§ ABOUT THIS TASK
Find "t, i = step_at(sp, m, r" and "u], far[:, u], ACT.Relu, scale=-1.0, bias=1.0).then_inc(hots, 1)" in the records below. Copy the lines holding them and every line between, exactly, and no others.

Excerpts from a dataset
>>>>>

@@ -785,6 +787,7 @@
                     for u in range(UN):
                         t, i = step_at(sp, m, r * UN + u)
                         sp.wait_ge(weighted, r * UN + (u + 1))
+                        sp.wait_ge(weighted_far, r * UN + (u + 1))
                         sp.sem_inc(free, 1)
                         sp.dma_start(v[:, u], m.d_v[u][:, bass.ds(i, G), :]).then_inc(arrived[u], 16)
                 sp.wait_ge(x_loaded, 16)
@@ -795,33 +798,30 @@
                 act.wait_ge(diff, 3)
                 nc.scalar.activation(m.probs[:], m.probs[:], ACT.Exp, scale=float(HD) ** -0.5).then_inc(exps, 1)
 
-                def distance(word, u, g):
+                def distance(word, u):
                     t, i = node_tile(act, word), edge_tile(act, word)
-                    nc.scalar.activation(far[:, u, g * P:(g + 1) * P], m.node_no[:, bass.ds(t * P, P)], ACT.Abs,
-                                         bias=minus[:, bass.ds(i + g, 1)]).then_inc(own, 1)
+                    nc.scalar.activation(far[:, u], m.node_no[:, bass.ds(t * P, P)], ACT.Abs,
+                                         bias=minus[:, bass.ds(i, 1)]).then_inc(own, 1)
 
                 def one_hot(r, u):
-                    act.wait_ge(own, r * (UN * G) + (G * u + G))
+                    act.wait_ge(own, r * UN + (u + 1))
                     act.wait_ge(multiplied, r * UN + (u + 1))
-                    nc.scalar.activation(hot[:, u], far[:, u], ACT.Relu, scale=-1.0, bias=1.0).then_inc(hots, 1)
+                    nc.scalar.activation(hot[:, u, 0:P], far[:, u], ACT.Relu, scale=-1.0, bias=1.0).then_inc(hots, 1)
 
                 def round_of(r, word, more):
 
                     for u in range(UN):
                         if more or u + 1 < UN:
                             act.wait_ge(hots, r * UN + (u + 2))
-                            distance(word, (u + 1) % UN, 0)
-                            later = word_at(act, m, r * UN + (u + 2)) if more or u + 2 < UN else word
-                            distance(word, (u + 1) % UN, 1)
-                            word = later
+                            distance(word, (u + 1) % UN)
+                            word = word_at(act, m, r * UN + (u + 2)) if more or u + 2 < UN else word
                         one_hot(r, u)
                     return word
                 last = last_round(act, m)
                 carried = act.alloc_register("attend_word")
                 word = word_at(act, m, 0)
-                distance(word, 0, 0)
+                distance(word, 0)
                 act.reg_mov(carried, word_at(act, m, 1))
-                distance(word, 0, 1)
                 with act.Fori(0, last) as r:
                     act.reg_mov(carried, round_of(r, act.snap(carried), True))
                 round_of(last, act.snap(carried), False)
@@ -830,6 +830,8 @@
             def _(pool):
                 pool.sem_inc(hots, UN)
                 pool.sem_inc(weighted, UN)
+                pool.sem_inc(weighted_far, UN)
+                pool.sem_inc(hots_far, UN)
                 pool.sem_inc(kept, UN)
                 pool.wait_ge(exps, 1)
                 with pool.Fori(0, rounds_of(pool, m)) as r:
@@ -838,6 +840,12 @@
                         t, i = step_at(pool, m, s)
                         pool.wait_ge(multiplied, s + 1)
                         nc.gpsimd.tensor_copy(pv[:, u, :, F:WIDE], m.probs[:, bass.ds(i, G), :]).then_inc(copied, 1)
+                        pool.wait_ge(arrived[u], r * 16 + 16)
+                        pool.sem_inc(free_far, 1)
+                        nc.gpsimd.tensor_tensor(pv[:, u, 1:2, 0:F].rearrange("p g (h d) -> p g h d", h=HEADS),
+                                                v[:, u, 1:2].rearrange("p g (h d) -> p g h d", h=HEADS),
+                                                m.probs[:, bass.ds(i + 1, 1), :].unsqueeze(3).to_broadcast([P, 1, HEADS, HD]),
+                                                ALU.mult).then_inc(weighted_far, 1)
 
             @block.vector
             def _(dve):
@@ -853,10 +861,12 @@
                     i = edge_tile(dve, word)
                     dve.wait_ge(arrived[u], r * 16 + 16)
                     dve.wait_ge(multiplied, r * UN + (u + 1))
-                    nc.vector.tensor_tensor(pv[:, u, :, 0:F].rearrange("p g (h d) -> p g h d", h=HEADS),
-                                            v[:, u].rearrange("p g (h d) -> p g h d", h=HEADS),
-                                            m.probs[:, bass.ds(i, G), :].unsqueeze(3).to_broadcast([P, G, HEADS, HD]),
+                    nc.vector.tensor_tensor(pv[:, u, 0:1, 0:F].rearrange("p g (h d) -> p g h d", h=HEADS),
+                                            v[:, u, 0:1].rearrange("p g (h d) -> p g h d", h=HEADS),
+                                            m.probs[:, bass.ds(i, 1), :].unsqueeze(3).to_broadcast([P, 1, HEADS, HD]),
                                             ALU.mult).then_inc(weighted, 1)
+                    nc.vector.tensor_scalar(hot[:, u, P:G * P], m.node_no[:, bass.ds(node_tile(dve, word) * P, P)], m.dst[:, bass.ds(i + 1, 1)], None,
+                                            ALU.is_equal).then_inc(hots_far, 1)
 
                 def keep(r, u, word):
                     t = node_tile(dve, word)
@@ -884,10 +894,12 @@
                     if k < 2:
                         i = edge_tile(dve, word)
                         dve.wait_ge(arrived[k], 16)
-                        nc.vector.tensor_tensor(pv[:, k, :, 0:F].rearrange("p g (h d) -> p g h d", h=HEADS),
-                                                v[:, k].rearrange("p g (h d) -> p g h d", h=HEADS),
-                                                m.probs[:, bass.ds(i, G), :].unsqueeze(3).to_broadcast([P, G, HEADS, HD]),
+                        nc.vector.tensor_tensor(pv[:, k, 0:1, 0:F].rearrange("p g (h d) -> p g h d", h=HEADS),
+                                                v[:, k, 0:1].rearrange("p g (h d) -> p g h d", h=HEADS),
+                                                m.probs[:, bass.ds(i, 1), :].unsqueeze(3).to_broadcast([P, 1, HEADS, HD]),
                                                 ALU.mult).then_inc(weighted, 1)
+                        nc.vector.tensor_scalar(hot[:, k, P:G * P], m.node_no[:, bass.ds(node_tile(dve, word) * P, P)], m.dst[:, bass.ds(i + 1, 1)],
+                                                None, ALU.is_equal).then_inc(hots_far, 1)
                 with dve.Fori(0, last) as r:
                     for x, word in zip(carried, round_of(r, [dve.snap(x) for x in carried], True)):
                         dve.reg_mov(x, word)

<<<<<

§ EXERCISE OUTPUT
                         t, i = step_at(sp, m, r * UN + u)
                         sp.wait_ge(weighted, r * UN + (u + 1))
+                        sp.wait_ge(weighted_far, r * UN + (u + 1))
                         sp.sem_inc(free, 1)
                         sp.dma_start(v[:, u], m.d_v[u][:, bass.ds(i, G), :]).then_inc(arrived[u], 16)
                 sp.wait_ge(x_loaded, 16)
@@ -795,33 +798,30 @@
                 act.wait_ge(diff, 3)
                 nc.scalar.activation(m.probs[:], m.probs[:], ACT.Exp, scale=float(HD) ** -0.5).then_inc(exps, 1)
 
-                def distance(word, u, g):
+                def distance(word, u):
                     t, i = node_tile(act, word), edge_tile(act, word)
-                    nc.scalar.activation(far[:, u, g * P:(g + 1) * P], m.node_no[:, bass.ds(t * P, P)], ACT.Abs,
-                                         bias=minus[:, bass.ds(i + g, 1)]).then_inc(own, 1)
+                    nc.scalar.activation(far[:, u], m.node_no[:, bass.ds(t * P, P)], ACT.Abs,
+                                         bias=minus[:, bass.ds(i, 1)]).then_inc(own, 1)
 
                 def one_hot(r, u):
-                    act.wait_ge(own, r * (UN * G) + (G * u + G))
+                    act.wait_ge(own, r * UN + (u + 1))
                     act.wait_ge(multiplied, r * UN + (u + 1))
-                    nc.scalar.activation(hot[:, u], far[:, u], ACT.Relu, scale=-1.0, bias=1.0).then_inc(hots, 1)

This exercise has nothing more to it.